BEGIN
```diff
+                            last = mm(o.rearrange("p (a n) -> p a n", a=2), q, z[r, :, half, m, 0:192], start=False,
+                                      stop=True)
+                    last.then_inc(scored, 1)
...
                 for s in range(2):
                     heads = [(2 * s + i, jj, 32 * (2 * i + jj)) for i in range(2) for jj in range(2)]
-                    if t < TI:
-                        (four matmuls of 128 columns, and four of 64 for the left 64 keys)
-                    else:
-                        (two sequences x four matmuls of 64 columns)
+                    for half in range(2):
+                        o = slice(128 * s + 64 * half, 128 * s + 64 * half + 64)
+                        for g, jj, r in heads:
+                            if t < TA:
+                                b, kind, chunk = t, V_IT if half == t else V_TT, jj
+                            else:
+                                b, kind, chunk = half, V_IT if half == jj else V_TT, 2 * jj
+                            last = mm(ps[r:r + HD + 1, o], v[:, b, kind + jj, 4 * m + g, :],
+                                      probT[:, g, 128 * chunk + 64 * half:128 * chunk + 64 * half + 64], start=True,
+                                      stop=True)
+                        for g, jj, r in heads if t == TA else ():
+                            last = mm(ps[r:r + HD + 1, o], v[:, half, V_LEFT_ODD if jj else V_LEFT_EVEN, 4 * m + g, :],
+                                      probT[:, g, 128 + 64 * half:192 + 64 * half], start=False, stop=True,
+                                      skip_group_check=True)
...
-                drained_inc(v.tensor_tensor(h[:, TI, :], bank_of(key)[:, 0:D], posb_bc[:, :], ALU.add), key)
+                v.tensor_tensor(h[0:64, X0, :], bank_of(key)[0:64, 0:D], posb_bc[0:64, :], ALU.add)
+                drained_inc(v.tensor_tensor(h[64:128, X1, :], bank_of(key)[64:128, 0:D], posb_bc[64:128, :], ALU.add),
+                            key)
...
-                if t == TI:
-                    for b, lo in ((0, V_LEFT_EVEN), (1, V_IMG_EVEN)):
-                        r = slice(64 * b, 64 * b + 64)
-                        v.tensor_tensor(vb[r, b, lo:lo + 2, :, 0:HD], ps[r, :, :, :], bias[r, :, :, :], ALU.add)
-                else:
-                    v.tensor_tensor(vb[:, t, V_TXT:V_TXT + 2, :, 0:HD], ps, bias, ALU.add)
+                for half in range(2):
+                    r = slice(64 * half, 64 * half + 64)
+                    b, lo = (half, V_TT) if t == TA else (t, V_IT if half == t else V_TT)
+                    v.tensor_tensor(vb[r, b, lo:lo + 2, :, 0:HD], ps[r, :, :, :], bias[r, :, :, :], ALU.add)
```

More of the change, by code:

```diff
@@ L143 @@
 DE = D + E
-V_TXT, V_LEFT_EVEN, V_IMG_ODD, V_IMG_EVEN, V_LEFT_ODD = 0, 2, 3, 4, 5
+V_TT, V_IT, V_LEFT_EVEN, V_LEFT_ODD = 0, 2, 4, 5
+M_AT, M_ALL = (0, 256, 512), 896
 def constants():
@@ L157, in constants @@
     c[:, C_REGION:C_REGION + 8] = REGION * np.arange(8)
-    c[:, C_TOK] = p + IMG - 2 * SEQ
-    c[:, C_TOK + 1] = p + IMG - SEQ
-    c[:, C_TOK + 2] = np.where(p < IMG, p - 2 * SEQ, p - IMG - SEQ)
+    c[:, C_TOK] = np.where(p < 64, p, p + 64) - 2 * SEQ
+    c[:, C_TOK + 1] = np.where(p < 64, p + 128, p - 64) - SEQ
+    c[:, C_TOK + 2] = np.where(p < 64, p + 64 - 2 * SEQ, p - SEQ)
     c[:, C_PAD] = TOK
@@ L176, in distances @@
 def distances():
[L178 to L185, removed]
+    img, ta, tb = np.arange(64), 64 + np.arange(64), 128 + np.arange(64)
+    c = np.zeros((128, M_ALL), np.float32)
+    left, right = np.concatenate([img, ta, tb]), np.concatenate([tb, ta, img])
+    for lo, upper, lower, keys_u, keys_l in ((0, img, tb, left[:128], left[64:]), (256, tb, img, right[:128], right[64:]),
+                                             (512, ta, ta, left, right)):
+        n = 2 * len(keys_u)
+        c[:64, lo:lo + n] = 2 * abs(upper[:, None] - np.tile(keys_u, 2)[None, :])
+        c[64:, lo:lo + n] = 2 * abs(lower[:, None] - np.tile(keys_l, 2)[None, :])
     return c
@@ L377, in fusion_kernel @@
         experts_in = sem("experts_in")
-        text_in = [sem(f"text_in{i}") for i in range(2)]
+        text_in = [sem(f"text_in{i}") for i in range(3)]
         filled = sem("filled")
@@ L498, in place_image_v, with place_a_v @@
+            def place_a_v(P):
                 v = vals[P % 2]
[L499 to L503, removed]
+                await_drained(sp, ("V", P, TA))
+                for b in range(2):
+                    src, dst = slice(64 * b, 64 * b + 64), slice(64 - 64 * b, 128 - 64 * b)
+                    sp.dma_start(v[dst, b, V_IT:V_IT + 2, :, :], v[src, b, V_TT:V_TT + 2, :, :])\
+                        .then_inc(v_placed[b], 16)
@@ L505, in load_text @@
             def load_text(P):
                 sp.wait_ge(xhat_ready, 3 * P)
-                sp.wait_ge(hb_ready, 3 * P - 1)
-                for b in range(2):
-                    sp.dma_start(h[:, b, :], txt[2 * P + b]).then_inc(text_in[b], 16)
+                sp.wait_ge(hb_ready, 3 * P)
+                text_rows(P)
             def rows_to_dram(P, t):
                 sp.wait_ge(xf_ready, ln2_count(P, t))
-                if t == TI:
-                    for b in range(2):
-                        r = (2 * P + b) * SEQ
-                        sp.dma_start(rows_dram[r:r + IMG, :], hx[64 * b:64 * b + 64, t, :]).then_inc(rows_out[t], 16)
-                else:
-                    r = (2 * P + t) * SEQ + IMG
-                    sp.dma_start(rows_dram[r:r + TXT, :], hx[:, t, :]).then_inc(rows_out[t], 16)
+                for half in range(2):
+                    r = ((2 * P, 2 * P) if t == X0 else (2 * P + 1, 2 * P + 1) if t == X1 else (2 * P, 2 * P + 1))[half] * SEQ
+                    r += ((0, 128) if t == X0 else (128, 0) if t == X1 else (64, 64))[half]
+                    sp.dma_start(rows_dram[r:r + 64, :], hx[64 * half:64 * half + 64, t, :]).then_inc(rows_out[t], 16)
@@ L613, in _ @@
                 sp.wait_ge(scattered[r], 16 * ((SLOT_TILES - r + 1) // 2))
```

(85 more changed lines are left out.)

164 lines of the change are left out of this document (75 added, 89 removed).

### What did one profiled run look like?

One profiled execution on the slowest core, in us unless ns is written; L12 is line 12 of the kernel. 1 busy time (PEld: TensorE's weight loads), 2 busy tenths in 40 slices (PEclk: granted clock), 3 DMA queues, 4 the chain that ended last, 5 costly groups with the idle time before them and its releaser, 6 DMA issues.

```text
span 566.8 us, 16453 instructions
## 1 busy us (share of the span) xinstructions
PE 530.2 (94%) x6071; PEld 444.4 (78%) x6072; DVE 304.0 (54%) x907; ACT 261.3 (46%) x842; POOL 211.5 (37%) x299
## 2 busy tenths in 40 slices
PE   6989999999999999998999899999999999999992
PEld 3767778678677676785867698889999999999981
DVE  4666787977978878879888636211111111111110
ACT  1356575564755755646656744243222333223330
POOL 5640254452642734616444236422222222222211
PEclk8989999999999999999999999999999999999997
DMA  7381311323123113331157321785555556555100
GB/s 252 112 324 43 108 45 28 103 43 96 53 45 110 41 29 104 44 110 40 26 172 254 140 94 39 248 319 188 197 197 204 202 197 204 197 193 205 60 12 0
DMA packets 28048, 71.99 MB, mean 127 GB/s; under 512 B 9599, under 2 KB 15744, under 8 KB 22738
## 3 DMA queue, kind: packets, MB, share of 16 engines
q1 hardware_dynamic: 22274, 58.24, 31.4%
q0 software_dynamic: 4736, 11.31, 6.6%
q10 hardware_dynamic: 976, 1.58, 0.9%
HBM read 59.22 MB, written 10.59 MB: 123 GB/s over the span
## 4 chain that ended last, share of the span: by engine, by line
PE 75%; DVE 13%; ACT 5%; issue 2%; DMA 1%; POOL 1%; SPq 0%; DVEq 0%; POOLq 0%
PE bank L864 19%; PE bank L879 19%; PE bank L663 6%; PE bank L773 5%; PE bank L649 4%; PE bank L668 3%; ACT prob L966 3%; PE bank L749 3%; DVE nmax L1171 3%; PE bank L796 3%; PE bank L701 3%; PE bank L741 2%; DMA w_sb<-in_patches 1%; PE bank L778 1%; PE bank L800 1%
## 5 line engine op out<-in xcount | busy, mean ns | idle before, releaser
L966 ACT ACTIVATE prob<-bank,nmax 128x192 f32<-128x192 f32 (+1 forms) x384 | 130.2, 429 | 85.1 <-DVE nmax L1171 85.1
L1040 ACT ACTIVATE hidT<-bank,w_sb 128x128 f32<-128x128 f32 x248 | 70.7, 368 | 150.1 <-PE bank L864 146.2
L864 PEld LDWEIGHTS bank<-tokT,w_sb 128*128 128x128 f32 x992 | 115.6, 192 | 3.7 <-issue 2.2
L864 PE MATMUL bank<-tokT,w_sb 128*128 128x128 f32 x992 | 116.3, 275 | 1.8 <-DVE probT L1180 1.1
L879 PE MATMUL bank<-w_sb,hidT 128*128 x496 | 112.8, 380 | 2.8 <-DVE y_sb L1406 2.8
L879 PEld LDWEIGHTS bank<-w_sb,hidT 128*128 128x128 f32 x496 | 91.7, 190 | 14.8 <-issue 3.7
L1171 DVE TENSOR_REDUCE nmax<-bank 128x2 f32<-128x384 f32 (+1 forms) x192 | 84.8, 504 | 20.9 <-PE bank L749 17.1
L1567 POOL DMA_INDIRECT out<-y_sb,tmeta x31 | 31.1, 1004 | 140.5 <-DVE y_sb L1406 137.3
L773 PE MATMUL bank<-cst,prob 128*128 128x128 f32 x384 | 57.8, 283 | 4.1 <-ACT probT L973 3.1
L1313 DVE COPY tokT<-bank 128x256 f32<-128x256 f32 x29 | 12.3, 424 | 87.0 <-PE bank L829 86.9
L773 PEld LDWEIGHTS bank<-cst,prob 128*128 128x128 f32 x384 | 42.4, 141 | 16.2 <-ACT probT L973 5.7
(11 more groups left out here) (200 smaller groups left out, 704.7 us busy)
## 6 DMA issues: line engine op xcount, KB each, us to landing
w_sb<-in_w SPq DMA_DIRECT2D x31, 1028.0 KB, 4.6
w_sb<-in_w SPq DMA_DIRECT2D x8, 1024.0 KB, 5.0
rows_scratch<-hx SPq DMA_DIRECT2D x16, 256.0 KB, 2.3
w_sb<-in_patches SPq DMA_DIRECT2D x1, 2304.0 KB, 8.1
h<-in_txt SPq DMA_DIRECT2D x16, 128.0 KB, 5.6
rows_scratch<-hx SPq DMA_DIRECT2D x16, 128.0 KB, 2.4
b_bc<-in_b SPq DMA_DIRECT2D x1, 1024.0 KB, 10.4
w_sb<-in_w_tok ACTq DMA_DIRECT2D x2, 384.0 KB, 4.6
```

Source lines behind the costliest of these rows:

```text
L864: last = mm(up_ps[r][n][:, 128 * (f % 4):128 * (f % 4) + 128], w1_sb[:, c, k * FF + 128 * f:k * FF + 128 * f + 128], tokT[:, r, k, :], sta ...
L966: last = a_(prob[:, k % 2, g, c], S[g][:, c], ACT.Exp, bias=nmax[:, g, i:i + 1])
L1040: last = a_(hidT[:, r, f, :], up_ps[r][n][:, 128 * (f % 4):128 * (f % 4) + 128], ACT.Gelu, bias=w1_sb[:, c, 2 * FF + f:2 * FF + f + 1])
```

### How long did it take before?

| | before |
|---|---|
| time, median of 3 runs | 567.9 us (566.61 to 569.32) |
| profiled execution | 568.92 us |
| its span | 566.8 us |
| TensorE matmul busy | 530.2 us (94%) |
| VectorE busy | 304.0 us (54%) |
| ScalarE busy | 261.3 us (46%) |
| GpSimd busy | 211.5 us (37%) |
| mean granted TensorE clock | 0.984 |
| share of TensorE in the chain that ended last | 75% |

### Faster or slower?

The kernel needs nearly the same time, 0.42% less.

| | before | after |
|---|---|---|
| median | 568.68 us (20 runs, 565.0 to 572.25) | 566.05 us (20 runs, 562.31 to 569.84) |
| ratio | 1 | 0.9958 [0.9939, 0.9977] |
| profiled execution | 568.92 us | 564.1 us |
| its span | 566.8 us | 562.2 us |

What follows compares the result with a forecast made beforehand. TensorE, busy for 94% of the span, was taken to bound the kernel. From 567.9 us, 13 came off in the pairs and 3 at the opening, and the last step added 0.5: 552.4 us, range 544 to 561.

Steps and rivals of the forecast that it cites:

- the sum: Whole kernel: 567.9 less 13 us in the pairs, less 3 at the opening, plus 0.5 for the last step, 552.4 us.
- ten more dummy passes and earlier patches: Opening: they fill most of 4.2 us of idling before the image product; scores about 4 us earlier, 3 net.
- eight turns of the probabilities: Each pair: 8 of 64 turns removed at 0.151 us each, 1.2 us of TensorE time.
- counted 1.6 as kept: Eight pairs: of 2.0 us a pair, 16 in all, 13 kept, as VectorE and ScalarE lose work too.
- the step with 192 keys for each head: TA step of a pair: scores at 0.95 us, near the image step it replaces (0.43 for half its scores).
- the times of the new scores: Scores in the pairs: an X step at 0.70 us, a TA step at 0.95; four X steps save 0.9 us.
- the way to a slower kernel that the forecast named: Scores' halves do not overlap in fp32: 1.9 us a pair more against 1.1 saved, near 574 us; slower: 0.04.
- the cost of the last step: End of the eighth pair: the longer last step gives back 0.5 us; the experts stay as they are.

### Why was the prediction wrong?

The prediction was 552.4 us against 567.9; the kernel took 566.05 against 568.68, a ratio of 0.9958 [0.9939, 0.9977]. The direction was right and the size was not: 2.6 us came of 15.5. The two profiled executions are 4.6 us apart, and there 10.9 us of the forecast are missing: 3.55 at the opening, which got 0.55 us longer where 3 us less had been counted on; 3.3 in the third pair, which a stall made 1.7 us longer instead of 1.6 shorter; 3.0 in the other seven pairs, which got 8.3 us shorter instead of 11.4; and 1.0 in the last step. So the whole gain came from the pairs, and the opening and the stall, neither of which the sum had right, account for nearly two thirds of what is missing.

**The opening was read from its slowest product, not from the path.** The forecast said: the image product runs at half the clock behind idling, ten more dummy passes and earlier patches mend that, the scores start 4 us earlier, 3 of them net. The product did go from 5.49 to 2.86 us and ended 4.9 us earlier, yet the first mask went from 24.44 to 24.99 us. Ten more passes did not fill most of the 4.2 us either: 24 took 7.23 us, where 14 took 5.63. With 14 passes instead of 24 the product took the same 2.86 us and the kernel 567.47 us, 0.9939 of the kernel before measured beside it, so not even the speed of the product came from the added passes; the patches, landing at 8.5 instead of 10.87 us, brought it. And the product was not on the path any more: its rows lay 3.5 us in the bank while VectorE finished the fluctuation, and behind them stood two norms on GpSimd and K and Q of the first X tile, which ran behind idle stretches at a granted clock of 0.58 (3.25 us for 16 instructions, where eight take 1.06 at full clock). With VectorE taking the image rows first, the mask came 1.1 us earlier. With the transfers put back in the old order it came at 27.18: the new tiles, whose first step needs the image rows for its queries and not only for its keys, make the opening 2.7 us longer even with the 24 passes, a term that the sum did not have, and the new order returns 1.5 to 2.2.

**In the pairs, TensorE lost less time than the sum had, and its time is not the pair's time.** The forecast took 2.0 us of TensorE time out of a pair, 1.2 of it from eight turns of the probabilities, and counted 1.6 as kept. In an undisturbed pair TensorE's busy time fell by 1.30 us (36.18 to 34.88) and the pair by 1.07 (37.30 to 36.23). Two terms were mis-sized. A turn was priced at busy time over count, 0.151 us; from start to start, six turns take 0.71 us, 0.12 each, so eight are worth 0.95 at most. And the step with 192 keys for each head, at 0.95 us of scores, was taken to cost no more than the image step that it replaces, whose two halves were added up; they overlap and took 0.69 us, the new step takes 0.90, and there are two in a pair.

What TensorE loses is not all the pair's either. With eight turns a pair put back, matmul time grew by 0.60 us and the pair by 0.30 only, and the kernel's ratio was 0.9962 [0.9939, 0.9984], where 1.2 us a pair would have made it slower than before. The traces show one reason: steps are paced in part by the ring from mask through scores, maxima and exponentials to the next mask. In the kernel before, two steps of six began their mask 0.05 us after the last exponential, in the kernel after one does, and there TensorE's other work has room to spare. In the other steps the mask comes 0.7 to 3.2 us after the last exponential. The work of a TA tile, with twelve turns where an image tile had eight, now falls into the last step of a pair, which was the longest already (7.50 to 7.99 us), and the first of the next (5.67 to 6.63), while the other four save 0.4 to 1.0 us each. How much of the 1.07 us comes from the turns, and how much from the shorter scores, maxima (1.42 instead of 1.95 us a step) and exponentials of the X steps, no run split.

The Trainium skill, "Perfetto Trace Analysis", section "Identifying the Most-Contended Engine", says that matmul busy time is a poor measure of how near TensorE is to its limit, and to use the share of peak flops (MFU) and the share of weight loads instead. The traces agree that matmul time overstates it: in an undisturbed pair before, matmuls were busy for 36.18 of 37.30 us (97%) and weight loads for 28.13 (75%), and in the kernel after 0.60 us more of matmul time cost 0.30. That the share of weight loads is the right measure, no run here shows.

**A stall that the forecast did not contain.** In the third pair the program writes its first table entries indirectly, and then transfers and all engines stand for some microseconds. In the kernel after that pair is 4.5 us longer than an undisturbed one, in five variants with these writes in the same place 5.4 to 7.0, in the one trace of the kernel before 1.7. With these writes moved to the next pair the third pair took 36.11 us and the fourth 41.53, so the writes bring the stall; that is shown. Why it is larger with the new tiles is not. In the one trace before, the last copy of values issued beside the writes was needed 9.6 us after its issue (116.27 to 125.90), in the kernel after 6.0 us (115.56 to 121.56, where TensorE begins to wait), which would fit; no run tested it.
END
Reading the records above, count the lines that include "arange" and say only how many.

2